> _Work instruction_
Work out how many lines below contain "removed". Provide only the figure.

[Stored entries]
=== Begin Enclosure ===

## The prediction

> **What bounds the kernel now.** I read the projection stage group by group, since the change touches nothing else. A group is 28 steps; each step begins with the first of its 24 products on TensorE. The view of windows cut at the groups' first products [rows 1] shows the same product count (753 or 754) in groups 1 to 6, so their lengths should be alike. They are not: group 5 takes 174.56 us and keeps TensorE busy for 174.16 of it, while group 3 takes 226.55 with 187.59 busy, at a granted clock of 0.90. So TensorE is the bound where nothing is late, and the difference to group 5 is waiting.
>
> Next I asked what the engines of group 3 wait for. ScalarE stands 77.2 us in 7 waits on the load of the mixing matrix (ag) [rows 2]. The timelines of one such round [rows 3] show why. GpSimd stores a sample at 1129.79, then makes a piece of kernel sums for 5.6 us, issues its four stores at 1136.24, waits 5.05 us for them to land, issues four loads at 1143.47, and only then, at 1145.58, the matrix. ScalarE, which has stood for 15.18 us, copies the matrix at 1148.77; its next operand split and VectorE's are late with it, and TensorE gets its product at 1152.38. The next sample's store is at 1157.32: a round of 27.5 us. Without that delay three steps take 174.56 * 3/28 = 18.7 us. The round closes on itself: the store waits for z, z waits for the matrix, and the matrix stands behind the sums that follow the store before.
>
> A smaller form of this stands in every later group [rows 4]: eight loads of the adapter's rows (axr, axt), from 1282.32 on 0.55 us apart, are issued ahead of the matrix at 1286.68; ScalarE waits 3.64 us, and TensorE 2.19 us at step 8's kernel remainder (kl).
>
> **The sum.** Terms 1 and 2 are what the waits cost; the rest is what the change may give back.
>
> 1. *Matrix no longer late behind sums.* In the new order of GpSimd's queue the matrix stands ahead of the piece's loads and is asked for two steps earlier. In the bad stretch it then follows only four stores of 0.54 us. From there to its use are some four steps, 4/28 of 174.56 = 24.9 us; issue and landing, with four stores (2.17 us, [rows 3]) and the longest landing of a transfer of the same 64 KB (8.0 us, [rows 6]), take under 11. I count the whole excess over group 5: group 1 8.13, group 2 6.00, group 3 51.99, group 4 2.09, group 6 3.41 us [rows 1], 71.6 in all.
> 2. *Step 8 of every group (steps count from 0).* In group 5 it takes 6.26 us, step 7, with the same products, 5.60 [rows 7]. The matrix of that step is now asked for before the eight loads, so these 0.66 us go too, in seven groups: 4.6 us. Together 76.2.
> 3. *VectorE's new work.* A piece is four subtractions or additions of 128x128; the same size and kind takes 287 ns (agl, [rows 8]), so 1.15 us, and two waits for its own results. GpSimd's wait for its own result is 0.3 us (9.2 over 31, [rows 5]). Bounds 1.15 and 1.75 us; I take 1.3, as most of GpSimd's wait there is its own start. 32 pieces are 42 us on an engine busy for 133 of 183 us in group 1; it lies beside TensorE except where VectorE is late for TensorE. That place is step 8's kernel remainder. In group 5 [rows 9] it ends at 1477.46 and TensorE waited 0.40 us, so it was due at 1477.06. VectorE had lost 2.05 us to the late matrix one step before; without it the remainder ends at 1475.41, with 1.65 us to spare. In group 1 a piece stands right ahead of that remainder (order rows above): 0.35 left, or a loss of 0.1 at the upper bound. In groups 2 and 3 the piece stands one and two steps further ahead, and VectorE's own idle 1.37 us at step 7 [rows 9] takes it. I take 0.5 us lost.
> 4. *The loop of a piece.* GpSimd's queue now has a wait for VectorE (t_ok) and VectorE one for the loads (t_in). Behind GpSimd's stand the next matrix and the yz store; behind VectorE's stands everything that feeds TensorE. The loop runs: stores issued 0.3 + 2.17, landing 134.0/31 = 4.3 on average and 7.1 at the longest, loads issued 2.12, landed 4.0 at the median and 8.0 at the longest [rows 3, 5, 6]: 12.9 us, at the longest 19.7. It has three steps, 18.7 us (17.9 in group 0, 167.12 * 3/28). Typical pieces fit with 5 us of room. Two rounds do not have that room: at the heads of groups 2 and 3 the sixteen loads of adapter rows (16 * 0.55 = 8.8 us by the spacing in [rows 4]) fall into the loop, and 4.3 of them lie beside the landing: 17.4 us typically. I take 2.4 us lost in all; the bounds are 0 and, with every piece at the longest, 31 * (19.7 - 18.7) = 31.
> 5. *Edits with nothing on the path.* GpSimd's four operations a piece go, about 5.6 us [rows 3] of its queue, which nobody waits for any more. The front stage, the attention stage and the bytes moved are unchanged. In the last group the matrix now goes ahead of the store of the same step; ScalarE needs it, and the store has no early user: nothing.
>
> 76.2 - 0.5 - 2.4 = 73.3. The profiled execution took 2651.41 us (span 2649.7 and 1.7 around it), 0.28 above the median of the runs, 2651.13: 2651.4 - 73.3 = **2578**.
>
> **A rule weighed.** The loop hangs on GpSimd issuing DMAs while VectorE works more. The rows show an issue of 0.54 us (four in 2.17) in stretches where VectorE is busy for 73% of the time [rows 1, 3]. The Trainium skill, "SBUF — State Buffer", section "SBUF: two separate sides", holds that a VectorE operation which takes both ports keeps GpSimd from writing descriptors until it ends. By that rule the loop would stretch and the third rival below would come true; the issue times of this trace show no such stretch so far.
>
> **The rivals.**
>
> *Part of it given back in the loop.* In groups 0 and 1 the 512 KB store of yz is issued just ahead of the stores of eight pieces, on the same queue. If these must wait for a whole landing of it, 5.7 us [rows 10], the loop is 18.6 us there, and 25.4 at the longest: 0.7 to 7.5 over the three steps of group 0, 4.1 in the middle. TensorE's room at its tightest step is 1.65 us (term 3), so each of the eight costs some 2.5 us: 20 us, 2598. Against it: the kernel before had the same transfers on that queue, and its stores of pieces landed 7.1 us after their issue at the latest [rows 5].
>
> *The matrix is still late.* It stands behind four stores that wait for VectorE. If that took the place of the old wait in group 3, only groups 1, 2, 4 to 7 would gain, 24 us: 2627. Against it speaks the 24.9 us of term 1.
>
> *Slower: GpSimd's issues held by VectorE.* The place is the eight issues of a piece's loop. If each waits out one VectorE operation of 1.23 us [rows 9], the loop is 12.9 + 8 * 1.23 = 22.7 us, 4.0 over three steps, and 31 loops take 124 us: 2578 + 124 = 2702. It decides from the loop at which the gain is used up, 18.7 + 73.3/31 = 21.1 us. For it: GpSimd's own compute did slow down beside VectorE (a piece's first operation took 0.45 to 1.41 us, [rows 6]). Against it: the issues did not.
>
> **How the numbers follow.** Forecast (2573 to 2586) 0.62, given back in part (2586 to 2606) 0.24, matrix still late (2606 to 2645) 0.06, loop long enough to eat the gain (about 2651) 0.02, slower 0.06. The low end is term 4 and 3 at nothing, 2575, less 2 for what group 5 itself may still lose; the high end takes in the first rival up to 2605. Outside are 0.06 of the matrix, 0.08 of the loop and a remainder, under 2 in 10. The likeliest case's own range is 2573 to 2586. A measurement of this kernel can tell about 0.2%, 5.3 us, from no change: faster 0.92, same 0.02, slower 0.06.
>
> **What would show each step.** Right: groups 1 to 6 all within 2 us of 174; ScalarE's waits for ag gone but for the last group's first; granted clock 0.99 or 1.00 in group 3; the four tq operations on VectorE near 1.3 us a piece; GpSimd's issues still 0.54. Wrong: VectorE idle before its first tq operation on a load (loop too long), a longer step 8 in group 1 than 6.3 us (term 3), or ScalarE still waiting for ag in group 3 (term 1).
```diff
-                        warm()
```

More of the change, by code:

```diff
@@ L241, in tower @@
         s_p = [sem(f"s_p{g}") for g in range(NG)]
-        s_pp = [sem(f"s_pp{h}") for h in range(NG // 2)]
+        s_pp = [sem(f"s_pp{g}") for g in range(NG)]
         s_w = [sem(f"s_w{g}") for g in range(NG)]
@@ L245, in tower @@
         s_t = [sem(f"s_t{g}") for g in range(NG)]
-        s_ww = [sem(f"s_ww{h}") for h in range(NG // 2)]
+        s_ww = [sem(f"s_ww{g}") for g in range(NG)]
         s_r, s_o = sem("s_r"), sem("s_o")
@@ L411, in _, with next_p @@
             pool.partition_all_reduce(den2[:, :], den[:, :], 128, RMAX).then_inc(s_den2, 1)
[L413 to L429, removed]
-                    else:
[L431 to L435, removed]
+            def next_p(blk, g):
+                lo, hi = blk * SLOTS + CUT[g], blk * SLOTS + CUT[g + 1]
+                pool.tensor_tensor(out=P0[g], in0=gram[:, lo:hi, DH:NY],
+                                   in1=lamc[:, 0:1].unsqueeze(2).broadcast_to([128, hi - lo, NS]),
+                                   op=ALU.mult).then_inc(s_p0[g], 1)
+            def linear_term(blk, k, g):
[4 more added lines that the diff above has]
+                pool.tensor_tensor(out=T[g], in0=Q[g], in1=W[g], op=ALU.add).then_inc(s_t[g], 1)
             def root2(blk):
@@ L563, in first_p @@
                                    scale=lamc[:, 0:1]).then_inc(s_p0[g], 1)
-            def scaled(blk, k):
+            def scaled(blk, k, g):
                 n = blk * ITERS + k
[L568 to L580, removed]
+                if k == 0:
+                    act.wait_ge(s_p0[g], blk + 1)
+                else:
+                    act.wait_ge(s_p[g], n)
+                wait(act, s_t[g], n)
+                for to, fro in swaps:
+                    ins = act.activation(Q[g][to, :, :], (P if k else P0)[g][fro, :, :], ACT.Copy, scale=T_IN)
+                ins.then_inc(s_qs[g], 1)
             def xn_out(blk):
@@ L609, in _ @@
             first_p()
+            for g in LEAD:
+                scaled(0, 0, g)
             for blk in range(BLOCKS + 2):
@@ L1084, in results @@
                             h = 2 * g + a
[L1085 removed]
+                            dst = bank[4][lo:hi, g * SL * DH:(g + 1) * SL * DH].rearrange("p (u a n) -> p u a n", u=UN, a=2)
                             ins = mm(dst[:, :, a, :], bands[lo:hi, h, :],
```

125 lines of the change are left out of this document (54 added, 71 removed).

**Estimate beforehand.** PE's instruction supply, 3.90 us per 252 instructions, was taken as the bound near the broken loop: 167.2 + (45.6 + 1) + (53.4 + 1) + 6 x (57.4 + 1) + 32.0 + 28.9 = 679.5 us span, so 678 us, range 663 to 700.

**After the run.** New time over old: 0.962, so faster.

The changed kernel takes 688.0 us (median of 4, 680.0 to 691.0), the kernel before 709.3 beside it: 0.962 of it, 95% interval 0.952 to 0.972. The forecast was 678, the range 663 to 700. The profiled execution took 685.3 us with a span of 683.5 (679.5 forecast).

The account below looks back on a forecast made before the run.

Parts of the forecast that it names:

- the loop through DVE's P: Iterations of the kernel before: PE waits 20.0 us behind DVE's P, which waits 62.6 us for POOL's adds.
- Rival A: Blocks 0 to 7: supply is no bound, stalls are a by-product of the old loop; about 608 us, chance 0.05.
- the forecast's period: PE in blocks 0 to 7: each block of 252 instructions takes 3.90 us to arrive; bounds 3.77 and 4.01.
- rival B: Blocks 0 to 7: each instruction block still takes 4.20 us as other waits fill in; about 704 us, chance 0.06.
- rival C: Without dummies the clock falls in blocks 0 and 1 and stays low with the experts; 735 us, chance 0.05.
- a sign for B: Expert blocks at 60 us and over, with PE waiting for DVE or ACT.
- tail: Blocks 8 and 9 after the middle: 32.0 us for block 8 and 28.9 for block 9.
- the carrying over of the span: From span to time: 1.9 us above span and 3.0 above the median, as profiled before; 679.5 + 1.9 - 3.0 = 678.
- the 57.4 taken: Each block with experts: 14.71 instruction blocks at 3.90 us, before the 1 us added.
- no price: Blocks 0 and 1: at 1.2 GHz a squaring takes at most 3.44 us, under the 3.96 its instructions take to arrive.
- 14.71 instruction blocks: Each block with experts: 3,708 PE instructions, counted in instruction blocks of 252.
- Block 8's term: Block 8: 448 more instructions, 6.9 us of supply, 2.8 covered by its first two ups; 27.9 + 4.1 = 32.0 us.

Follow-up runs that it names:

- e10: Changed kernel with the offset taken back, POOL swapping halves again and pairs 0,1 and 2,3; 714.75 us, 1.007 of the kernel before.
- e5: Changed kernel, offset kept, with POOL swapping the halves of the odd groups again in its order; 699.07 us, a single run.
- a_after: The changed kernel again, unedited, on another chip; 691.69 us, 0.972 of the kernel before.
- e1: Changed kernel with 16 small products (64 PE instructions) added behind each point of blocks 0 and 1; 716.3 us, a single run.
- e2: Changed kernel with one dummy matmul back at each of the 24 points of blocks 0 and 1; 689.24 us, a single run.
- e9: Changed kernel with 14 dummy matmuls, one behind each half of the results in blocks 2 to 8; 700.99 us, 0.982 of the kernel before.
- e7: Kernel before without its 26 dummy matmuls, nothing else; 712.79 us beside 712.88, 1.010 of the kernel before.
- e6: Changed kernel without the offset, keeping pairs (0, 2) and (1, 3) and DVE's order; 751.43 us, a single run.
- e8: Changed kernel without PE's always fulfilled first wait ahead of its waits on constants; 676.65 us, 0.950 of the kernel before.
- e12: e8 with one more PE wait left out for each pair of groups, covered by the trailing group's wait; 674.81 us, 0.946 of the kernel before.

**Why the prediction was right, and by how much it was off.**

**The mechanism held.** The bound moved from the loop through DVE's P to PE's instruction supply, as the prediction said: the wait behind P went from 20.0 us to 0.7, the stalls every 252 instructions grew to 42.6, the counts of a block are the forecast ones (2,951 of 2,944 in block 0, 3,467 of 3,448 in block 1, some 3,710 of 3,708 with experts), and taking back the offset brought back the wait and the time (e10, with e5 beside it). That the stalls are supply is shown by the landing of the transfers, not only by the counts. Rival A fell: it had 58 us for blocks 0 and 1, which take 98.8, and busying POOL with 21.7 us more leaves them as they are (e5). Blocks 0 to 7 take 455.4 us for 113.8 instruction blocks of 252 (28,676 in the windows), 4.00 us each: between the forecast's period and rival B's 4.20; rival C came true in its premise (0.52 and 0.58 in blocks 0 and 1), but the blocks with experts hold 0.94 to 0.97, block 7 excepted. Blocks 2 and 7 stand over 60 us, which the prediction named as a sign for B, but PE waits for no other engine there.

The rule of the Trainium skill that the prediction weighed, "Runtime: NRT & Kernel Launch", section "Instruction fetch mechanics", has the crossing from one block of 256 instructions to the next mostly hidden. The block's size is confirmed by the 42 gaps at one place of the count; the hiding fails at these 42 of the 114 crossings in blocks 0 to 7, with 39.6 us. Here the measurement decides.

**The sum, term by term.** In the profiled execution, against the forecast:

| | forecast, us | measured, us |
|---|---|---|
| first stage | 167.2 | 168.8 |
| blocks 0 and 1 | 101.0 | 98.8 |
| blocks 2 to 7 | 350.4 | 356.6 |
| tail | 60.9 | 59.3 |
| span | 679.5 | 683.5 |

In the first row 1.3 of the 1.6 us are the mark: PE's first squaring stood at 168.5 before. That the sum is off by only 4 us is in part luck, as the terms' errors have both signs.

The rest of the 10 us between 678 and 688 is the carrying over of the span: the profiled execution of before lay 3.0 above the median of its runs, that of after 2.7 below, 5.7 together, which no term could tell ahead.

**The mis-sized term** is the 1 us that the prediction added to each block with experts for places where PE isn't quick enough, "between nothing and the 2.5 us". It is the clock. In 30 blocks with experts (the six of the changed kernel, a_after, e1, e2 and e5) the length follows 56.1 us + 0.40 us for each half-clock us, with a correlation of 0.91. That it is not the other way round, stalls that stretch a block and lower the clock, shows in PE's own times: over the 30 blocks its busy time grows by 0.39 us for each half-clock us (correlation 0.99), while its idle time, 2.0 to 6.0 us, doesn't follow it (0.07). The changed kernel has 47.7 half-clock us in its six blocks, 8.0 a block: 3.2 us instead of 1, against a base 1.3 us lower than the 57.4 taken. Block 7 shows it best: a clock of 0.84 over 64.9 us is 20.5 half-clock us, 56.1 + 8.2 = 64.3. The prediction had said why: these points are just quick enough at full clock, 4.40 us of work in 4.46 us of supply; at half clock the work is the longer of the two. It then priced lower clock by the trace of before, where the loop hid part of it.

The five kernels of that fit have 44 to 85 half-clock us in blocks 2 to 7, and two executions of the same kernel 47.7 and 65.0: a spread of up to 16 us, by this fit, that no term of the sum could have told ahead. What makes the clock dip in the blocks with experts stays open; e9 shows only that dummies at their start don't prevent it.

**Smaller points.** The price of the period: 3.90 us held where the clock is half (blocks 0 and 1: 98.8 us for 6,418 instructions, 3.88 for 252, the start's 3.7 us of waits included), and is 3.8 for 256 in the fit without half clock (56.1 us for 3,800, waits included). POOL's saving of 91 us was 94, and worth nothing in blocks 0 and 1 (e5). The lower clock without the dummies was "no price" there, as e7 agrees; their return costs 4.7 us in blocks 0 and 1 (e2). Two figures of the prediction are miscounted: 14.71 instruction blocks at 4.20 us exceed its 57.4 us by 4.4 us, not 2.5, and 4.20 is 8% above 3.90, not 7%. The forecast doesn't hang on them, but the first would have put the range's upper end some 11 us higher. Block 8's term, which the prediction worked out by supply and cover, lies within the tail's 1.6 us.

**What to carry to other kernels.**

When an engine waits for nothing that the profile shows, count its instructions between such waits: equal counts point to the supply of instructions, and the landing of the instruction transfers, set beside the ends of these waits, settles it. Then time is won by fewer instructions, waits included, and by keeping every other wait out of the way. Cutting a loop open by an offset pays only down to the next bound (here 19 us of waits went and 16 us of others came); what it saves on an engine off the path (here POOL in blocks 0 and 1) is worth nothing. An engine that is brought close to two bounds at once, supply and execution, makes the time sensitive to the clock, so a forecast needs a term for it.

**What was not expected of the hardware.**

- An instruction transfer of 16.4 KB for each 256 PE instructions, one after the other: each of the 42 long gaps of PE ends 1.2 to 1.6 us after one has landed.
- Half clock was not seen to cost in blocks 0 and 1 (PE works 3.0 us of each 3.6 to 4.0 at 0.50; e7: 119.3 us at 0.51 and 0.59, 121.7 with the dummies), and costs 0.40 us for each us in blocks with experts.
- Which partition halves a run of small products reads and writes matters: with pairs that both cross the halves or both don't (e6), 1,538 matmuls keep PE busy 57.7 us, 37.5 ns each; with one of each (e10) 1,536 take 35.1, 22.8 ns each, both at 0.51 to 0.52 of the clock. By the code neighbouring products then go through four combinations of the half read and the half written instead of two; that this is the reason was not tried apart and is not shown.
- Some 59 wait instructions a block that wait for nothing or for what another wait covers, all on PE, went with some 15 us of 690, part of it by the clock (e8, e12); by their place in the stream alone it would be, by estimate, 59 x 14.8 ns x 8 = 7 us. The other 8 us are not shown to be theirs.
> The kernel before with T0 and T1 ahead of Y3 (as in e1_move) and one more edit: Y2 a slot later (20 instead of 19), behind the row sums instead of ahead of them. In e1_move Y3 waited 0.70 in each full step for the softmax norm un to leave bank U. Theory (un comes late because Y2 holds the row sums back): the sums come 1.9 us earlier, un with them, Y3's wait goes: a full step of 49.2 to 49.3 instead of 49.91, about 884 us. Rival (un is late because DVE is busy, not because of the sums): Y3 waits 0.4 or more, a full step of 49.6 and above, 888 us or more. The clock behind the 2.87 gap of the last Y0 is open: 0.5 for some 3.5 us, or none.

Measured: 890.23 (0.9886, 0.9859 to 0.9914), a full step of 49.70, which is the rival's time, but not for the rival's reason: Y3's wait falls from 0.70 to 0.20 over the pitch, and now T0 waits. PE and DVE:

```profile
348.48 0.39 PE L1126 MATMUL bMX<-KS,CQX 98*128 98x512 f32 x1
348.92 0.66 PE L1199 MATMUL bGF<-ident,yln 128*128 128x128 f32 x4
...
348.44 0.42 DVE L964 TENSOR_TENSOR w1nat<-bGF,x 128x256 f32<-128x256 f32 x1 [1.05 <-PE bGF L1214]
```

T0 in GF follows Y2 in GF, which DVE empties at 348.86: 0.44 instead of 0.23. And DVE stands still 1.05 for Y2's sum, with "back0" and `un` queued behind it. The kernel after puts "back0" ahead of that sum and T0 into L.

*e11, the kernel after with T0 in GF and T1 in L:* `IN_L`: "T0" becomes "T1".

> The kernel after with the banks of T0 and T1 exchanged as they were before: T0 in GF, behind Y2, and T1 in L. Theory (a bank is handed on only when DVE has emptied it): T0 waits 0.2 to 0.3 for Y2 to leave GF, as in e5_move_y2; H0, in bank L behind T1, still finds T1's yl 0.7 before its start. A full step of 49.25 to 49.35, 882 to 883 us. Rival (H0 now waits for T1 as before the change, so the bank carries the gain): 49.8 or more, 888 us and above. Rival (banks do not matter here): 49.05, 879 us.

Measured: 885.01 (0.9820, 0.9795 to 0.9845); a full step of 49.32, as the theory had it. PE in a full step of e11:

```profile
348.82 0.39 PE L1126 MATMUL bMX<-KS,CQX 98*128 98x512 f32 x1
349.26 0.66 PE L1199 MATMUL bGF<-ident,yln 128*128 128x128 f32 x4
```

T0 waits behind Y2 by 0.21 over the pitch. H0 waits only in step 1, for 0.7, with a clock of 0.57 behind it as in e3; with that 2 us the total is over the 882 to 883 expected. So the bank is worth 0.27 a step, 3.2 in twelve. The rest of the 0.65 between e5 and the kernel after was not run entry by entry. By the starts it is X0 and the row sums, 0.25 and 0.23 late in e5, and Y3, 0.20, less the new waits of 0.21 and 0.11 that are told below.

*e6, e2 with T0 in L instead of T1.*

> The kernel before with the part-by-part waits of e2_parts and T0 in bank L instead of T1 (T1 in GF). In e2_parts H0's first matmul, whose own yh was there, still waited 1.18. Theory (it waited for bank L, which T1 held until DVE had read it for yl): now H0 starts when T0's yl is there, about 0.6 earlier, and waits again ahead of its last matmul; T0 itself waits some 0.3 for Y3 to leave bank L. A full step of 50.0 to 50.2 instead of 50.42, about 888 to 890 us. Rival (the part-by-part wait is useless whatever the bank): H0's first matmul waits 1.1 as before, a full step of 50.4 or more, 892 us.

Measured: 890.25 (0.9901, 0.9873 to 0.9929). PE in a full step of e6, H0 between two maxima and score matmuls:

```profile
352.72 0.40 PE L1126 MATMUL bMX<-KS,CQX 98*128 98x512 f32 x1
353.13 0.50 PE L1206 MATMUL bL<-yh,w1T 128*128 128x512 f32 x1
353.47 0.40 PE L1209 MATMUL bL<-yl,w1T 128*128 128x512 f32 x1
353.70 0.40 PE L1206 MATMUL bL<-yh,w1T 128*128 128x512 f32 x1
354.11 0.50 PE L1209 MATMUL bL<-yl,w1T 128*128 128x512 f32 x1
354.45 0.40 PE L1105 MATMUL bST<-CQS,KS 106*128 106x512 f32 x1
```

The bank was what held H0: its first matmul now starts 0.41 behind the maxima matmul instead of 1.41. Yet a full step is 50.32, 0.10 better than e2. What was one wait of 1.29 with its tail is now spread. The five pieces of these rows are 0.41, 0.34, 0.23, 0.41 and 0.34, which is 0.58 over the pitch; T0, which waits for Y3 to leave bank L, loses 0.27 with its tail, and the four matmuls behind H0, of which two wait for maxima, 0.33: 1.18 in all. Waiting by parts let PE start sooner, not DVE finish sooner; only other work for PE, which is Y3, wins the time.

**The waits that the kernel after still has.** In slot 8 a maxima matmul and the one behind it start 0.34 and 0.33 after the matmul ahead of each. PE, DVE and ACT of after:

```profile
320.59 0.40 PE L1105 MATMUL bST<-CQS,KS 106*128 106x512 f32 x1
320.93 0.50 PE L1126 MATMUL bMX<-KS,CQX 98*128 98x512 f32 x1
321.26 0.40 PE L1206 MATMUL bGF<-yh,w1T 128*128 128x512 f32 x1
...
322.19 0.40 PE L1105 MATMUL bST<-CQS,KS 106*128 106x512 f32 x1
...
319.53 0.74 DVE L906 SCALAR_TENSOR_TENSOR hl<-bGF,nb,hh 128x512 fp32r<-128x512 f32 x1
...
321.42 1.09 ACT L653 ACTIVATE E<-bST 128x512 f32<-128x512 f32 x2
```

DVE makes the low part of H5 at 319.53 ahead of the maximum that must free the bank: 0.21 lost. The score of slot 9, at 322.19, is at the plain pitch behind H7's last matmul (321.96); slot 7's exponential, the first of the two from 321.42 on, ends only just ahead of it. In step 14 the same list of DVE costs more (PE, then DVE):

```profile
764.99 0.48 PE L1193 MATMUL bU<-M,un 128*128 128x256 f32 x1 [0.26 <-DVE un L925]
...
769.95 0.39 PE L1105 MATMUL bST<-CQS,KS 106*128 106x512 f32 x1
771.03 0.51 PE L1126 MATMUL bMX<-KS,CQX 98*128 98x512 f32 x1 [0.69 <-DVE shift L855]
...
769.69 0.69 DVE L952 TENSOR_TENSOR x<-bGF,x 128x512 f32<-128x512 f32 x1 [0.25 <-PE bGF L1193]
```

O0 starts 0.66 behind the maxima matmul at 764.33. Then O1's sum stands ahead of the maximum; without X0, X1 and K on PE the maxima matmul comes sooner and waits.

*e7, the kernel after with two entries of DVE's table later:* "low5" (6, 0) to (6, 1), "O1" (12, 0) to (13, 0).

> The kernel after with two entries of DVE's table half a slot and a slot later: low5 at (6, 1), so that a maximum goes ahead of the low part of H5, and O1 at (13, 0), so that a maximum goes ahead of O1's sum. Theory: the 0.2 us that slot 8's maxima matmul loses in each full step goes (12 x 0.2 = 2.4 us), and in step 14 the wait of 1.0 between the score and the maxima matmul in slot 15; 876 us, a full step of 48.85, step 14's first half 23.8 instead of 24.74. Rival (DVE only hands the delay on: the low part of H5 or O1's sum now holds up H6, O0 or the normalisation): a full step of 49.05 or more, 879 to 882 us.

=== End Enclosure ===

> _Response to the exercise_
5